Last week I participated on a panel about the National AI Research Resource (NAIRR), a proposed computing and data resource for academic AI researchers. The NAIRR’s goal is to subsidize the spiraling costs of many types of AI research that have put them out of reach of most academic groups.
My comments on the panel were based on a recent study by researchers Kenny Peng, Arunesh Mathur, and me (NeurIPS ‘21) on the potential harms of AI. We looked at almost 1,000 research papers to analyze how they used datasets, which are the engine of AI.
Let me briefly mention just two of the many things we found, and then I’ll present some ideas for NAIRR based on our findings. First, we found that “derived datasets” are extremely common. For example, there’s a popular facial recognition dataset called Labeled Faces in the Wild, and there are at least 20 new datasets that incorporate the original data and extend it in some way. One of them adds race and gender annotations. This means that a dataset may enable new harms over time. For example, once you have race annotations, you can use it to build a model that tracks the movement of ethnic minorities through surveillance cameras, which some governments seem to be doing.
We also found that dataset creators are aware of their potential for misuse, so they often have licenses restricting their use for research and not for commercial purposes. Unfortunately, we found evidence that many companies simply get around this by downloading a model pre-trained on that dataset (in a research context) and using that model in commercial products.
Stepping back, the main takeaway from our paper is that dataset creators can sometimes — but not always — anticipate the ways in which a dataset might be used or misused in harmful ways. So we advocate for what we call dataset stewarding, which is a governance process that lasts throughout the lifecycle of a dataset. Note that some prominent datasets see active use for decades.
I think NAIRR is ideally positioned to be the steward of the datasets that it hosts, and perform a vital governance role over datasets and, in turn, over AI research. Here are a few specific things NAIRR could do, starting with the most lightweight ones.
1. NAIRR should support a communication channel between a dataset creator and the researchers who use that dataset. For example, if ethical problems — or even scientific problems — are uncovered in a dataset, it should be possible to notify users about it. As trivial as this sounds, it is not always the case today. Prominent datasets have been retracted over ethical concerns without a way to notify the people who had downloaded it.
2. NAIRR should standardize dataset citation practices, for example, by providing Digital Object Identifiers (DOIs) for datasets. We found that citation practices are chaotic, and there is currently no good way to find all the papers that use a dataset to check for misuse.
3. NAIRR could publish standardized dataset licenses. Dataset creators aren’t legal experts, and most of the licenses don’t accomplish what dataset creators want them to accomplish, enabling misuse.
4. NAIRR could require some analog of broader impact statements as part of an application for data or compute resources.
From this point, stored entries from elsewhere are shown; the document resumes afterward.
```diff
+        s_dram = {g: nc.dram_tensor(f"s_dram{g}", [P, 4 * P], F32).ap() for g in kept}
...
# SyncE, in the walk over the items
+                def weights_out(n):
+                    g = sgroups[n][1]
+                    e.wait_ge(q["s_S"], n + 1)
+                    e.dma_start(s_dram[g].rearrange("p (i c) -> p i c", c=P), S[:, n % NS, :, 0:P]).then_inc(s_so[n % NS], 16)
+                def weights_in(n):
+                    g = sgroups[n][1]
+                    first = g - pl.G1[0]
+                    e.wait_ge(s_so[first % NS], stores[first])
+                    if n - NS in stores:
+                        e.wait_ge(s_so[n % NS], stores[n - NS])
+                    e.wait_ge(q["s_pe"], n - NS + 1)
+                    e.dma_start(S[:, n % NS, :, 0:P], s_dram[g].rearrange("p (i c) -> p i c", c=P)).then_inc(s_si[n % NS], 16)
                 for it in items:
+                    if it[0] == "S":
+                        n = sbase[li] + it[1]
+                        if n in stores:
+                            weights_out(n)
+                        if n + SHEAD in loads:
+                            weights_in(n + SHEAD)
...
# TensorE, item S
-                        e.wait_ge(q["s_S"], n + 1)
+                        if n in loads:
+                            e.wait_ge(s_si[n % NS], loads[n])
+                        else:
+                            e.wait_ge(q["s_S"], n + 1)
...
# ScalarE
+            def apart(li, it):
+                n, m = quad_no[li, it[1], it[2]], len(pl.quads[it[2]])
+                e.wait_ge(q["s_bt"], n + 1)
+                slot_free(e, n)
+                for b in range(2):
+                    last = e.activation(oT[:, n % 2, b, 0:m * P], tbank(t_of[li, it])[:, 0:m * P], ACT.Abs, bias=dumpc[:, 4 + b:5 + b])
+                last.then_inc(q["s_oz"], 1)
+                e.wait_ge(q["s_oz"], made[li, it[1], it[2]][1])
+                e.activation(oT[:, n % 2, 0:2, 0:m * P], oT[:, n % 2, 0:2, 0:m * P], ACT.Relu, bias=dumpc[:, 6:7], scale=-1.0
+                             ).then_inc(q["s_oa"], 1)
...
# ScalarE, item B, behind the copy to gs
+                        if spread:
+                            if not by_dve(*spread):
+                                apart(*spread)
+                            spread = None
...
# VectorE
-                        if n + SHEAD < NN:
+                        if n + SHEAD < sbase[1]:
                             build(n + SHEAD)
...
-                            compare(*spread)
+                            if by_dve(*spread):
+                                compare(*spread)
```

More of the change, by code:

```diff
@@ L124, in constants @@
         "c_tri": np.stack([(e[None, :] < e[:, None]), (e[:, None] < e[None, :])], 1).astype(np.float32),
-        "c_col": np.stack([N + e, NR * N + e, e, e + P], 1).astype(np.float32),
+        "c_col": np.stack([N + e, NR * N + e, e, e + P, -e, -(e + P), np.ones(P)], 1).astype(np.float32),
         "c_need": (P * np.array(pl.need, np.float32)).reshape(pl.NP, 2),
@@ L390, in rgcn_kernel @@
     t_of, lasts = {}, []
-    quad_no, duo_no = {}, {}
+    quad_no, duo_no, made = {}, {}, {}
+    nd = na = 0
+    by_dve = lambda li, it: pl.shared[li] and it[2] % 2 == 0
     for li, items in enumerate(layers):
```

Writing a broader impact statement could encourage ethical reflection by the authors. (A recent study found evidence that the NeurIPS broader impact requirement did result in authors reflecting on the societal consequences of their technical work.) Such reflection is valuable even if the statements are not actually used for decision making about who is approved.
5. NAIRR could require some sort of ethical review of proposals. This goes beyond broader impact statements by making successful review a condition of acceptance. One promising model is the Ethics and Society Review instituted at Stanford. Most ethical issues that arise in AI research fall outside the scope of Institutional Review Boards (IRBs), so even a lightweight ethical review process could help prevent obvious-in-hindsight ethical lapses.
6. If researchers want to use a dataset to build and release a derivative dataset or pretrained model, then there should be an additional layer of scrutiny, because these involve essentially republishing the dataset. In our research, we found that this is the start of an ethical slippery slope, because data and models can be recombined in various ways and the intent of the original dataset can be lost.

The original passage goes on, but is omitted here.